Laut atmete Jens vor seinem Computer aus, ließ die Maus los und nahm die Hand von der Tastatur. Vorher drückte er noch schnell eine Taste, um das Spiel zu speichern. Diesen Kampf wollte er nicht wiederholen müssen.

Seit über drei Stunden spielte er nun ohne Pause an seinem neuen Videospiel. Seine Konzentration hatte merklich nachgelassen, doch er konnte einfach nicht aufhören; zu sehr hielt ihn die virtuelle Welt gefangen.

Jetzt wurde es aber wirklich Zeit für eine kurze Unterbrechung. Er lehnte sich in seinem Stuhl zurück und griff in die Chipstüte, die schon nahezu leer war. Er brauchte ein wenig Nervennahrung.

„Jens!“, hörte er seine Mutter rufen.

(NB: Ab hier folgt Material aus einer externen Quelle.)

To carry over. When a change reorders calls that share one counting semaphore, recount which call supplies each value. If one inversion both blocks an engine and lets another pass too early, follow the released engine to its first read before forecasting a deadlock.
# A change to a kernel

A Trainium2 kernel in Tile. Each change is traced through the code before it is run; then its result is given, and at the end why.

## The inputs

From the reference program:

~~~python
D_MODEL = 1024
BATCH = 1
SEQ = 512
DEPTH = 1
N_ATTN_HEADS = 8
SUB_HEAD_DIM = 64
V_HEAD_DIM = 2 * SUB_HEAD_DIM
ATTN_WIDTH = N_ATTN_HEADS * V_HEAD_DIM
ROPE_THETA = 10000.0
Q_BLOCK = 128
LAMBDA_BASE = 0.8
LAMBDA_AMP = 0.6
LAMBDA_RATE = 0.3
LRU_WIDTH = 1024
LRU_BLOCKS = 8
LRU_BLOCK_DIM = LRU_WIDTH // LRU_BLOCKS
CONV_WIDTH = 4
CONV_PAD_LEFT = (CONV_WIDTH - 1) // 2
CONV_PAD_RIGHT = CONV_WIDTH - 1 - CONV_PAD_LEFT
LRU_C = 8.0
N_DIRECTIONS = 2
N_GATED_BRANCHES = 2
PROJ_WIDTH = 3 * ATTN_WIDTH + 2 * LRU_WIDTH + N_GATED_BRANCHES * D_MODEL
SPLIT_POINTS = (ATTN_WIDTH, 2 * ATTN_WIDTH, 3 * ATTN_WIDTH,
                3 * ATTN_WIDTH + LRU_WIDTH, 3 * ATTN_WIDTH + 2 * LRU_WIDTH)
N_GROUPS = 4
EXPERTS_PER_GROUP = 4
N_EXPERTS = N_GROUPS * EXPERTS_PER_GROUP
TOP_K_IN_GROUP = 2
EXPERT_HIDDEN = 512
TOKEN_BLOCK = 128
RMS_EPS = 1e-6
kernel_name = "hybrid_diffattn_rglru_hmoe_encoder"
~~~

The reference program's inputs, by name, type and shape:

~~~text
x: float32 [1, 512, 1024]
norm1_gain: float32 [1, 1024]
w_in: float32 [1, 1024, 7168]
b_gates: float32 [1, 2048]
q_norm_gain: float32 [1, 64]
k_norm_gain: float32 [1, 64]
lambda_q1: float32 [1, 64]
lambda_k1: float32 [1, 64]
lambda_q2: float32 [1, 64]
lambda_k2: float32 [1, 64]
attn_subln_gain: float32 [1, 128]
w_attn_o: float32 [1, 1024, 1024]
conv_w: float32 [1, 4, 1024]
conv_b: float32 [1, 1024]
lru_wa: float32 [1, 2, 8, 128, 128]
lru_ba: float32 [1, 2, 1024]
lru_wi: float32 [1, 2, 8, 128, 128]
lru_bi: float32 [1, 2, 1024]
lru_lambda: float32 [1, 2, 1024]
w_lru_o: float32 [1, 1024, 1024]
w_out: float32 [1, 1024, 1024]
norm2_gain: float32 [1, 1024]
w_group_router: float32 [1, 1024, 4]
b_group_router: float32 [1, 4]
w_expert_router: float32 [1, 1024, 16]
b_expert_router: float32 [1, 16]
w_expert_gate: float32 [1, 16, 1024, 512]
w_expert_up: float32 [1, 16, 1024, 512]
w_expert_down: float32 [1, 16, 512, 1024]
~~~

Was sie jetzt wohl schon wieder wollte?

„Jens“, wiederholte sie, „wo bist du denn?“

„Hier, Mutti“, entgegnete er.

Er hörte, wie seine Mutter näher kam.

„Sag mal, könntest du mir nicht ein wenig im Garten zur Hand geh… Sitzt du denn immer noch vor deinem Computer?“

„Ja … äh … ich wollte ihn gerade ausschalten.“

„Na, das wird aber auch höchste Zeit. Du kannst doch nicht den ganzen Tag vor dem Bildschirm sitzen!“

„Ein ganzer Tag war das noch nicht, schließlich war ich doch schon in der Schule“, gab Jens unwirsch zurück, „und außerdem machen das alle so!“

„Und das ist auch wirklich traurig. Auf die anderen habe ich keinen Einfluss, aber du wirst deine Zeit vor dem Rechner reduzieren müssen. Du sitzt nur noch auf deinem bequemen Bürostuhl, knabberst deine Chips und trinkst Cola dazu. Nebenbei hackst du auf irgendwelche Monster oder Menschen ein. Du solltest dich in der Realität mehr bewegen, sonst nimmst du noch mehr zu. Wenn das – wie du sagst – alle so machen, ist es kein Wunder, dass die Jugendlichen immer unsportlicher, dicker und kränklicher werden. Ohne Bewegung und mit all diesem ungesunden Zeug kann man einfach nicht gesund bleiben.“

„Ach, es ist doch alles halb so schlimm, du machst dir bloß wieder unnötige Sorgen.“

„Da bin ich aber anderer Meinung. Einen guten Anfang kannst du schon mal tun, indem du den Rasen mähst. Dabei kommst du an die frische Luft und bewegst dich auch endlich wieder etwas mehr.“

„Wenn es unbedingt sein muss!“ Missmutig beendete er das Spiel und schaltete den PC aus.

Er konnte die virtuelle Welt aber nicht einfach so hinter sich lassen. Während er seiner Arbeit im Garten nachging, dachte er darüber nach, was er als Nächstes tun, welche Orte er mit seinem Helden aufsuchen wollte und wie er am besten die noch ausstehende Aufgaben löste.

Glücklicherweise nahm seine Arbeit nicht allzu viel Zeit in Anspruch und so hatte er sie schnell erledigt. Er hatte geduscht und wollte gerade seinen Computer wieder anschalten, als sein Handy klingelte. Wer sollte jetzt etwas von ihm wollen?

„Hi Jens“, vernahm er die Stimme seines Freundes Klaus. „Ich kann doch schon etwas früher heute. Bist du schon fertig? Ich hole dich ab, bin in etwa zehn Minuten bei dir, OK?“

Langsam dämmerte es ihm. Er hatte sich für heute Abend mit seinen Freunden verabredet, aber er hatte eigentlich keine Lust mehr dazu. Er war gerade mitten im Spiel, in der heißen Phase, jetzt machte es erst so richtig Spaß. Viel lieber würde er weiterspielen, sonst hätte er erst morgen nach der Schule wieder Zeit dazu. Aber indem er etwas mit seinen Freunden machte, konnte er seiner Mutter beweisen, dass er auch ohne seinen Computer auskam und er würde ihr einen Gefallen tun.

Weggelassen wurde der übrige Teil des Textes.